#### [EXERCISE BRIEF]
Return the lines below that carry the word "after".

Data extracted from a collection
■ ■ ■
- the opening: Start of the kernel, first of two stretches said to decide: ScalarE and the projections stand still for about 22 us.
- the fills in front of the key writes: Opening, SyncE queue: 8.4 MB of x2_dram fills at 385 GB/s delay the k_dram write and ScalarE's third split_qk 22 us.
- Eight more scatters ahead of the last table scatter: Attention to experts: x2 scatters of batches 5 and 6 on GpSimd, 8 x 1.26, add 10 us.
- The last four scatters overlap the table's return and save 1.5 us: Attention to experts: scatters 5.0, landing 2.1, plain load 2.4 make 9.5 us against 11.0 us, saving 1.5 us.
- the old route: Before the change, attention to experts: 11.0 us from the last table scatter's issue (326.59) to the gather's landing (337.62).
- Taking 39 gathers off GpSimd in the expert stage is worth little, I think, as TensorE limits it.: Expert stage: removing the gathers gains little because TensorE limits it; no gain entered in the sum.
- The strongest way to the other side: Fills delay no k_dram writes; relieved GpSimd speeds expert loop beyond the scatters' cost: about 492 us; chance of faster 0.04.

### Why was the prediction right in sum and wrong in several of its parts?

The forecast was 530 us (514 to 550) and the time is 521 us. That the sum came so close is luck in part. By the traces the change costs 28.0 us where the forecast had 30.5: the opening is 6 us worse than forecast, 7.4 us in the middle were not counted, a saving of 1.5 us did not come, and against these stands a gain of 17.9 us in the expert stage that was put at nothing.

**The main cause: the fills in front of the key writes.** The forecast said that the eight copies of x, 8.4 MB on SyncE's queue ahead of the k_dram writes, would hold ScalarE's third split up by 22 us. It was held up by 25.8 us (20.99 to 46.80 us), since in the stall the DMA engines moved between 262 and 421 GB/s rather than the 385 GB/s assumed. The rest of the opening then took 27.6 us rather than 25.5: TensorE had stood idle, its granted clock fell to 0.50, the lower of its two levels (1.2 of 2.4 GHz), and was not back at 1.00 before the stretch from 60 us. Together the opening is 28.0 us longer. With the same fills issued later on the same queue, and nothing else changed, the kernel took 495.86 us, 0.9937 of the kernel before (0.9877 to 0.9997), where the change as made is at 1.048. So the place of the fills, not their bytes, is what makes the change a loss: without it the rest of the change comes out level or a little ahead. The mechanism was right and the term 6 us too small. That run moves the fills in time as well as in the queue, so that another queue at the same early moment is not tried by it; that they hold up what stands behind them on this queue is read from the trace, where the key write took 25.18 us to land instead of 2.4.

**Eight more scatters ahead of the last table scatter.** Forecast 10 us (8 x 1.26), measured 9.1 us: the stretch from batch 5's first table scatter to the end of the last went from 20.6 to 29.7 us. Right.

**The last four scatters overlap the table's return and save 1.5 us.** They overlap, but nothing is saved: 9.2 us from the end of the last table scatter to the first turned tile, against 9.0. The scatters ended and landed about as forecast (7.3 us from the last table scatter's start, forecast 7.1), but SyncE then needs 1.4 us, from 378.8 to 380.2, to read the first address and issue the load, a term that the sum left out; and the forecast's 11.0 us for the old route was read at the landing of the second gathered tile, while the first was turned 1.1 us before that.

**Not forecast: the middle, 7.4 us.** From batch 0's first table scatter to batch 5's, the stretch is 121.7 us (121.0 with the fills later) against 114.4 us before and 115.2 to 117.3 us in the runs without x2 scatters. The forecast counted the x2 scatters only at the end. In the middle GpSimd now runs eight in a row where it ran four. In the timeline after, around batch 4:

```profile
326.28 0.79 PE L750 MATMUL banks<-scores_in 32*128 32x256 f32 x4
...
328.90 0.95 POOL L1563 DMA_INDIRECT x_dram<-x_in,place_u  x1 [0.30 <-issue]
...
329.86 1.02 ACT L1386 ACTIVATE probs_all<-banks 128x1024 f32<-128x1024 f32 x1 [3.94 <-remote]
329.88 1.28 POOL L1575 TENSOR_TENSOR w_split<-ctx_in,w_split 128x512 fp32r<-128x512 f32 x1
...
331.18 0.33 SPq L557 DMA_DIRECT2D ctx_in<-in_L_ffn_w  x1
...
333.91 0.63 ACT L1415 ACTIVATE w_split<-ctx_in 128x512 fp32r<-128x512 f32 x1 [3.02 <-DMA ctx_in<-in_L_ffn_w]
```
■ ■ ■
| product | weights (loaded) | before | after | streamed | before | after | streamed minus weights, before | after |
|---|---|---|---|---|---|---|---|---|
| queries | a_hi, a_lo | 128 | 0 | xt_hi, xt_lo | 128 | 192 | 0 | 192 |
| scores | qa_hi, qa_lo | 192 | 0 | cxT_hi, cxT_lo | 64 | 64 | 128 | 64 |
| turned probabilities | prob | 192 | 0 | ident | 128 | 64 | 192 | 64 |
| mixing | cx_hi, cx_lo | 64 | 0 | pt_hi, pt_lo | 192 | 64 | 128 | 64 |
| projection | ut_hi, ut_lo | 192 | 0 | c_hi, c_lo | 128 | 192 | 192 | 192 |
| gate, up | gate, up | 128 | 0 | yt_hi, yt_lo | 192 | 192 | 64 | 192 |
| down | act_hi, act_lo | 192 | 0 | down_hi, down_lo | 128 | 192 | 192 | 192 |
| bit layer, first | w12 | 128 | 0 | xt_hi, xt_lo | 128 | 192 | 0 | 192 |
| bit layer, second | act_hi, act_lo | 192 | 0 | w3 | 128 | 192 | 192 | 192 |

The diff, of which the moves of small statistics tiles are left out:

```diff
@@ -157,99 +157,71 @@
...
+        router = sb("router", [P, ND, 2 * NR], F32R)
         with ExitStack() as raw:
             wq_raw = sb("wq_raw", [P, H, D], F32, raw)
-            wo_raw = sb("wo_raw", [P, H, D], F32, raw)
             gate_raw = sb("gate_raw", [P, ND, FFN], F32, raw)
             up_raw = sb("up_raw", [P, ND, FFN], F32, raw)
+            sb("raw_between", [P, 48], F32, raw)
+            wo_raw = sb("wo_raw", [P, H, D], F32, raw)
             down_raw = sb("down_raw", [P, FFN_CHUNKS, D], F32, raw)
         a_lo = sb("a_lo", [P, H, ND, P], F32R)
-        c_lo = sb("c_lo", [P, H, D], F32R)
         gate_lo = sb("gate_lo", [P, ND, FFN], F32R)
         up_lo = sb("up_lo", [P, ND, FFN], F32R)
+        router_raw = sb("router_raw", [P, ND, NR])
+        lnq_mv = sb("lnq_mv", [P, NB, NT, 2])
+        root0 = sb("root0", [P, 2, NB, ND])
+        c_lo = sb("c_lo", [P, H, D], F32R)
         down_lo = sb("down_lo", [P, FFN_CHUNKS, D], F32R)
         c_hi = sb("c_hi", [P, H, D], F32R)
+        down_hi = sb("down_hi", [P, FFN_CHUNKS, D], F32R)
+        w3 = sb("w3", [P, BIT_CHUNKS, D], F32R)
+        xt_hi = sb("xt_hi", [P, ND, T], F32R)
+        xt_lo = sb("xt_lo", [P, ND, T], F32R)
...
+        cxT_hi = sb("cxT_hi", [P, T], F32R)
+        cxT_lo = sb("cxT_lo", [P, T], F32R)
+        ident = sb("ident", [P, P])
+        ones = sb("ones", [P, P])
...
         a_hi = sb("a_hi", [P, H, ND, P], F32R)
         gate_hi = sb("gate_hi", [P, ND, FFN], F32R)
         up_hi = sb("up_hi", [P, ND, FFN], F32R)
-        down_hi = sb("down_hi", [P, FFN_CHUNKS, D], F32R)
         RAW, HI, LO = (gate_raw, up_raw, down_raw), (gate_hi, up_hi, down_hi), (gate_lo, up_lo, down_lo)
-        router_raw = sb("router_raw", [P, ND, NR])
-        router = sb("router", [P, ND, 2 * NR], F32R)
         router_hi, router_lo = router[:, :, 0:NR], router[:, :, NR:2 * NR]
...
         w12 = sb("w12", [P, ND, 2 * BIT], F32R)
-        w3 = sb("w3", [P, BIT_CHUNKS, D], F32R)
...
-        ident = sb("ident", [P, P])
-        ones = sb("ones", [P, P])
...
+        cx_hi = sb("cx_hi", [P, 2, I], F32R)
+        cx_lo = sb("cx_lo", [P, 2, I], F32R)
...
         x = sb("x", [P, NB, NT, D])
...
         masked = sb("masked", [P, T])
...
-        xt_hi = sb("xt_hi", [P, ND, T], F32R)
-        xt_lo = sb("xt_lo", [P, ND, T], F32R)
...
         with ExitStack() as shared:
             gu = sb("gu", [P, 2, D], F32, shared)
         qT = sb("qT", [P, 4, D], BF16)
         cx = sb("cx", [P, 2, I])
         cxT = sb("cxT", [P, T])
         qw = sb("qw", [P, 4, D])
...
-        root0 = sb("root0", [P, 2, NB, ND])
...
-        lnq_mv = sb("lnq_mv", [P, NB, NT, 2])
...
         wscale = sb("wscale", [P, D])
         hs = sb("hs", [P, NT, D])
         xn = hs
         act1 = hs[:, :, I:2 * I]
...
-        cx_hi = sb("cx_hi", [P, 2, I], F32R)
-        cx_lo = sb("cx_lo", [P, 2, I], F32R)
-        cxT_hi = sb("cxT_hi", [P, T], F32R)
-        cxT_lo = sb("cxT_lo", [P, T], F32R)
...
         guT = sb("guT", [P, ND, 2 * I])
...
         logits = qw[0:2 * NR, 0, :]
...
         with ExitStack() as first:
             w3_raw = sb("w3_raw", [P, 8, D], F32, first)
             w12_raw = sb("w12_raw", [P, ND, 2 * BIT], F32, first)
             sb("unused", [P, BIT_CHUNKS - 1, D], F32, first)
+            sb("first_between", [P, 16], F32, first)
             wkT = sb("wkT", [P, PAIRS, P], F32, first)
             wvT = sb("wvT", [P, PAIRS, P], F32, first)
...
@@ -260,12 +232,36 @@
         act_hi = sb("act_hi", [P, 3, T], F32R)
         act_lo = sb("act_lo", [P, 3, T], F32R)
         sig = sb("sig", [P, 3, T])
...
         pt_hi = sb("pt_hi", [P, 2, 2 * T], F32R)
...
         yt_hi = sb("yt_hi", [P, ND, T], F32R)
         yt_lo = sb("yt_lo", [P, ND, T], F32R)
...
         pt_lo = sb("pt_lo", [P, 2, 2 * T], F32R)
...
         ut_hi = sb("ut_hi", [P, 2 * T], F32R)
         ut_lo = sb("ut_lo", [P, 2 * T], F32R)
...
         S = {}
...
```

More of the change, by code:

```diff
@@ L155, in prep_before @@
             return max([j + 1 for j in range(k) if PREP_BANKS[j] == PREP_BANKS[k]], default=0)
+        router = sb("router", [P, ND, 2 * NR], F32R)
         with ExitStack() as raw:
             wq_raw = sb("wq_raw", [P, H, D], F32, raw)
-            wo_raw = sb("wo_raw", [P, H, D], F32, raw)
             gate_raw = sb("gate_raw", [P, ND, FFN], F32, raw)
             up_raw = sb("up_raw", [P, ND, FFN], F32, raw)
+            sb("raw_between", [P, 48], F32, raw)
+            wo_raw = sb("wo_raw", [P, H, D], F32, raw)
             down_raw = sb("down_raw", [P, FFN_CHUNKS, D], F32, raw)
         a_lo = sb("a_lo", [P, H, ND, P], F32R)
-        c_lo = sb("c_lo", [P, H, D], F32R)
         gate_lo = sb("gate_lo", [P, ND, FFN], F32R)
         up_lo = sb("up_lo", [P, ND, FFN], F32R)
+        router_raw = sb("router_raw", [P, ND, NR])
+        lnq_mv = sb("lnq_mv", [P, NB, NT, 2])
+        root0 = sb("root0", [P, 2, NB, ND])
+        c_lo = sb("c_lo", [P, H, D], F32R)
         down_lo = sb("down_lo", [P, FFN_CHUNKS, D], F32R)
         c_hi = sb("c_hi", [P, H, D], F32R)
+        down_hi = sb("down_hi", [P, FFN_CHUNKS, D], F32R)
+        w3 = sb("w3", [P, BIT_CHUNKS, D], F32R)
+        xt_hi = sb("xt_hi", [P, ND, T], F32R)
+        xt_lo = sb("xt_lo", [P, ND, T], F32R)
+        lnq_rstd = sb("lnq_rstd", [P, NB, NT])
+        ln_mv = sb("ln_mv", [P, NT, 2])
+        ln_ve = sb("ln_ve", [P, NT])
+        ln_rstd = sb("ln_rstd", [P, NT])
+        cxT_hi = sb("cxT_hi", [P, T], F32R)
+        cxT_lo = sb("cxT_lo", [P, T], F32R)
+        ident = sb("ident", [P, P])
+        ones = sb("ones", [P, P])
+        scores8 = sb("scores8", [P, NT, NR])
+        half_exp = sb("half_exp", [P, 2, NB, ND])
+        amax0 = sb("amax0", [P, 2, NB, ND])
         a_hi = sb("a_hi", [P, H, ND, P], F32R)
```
■ ■ ■
#### [RESULT OF THIS TASK]
**Not forecast: the middle, 7.4 us.** From batch 0's first table scatter to batch 5's, the stretch is 121.7 us (121.0 with the fills later) against 114.4 us before and 115.2 to 117.3 us in the runs without x2 scatters. The forecast counted the x2 scatters only at the end. In the middle GpSimd now runs eight in a row where it ran four. In the timeline after, around batch 4:
| product | weights (loaded) | before | after | streamed | before | after | streamed minus weights, before | after |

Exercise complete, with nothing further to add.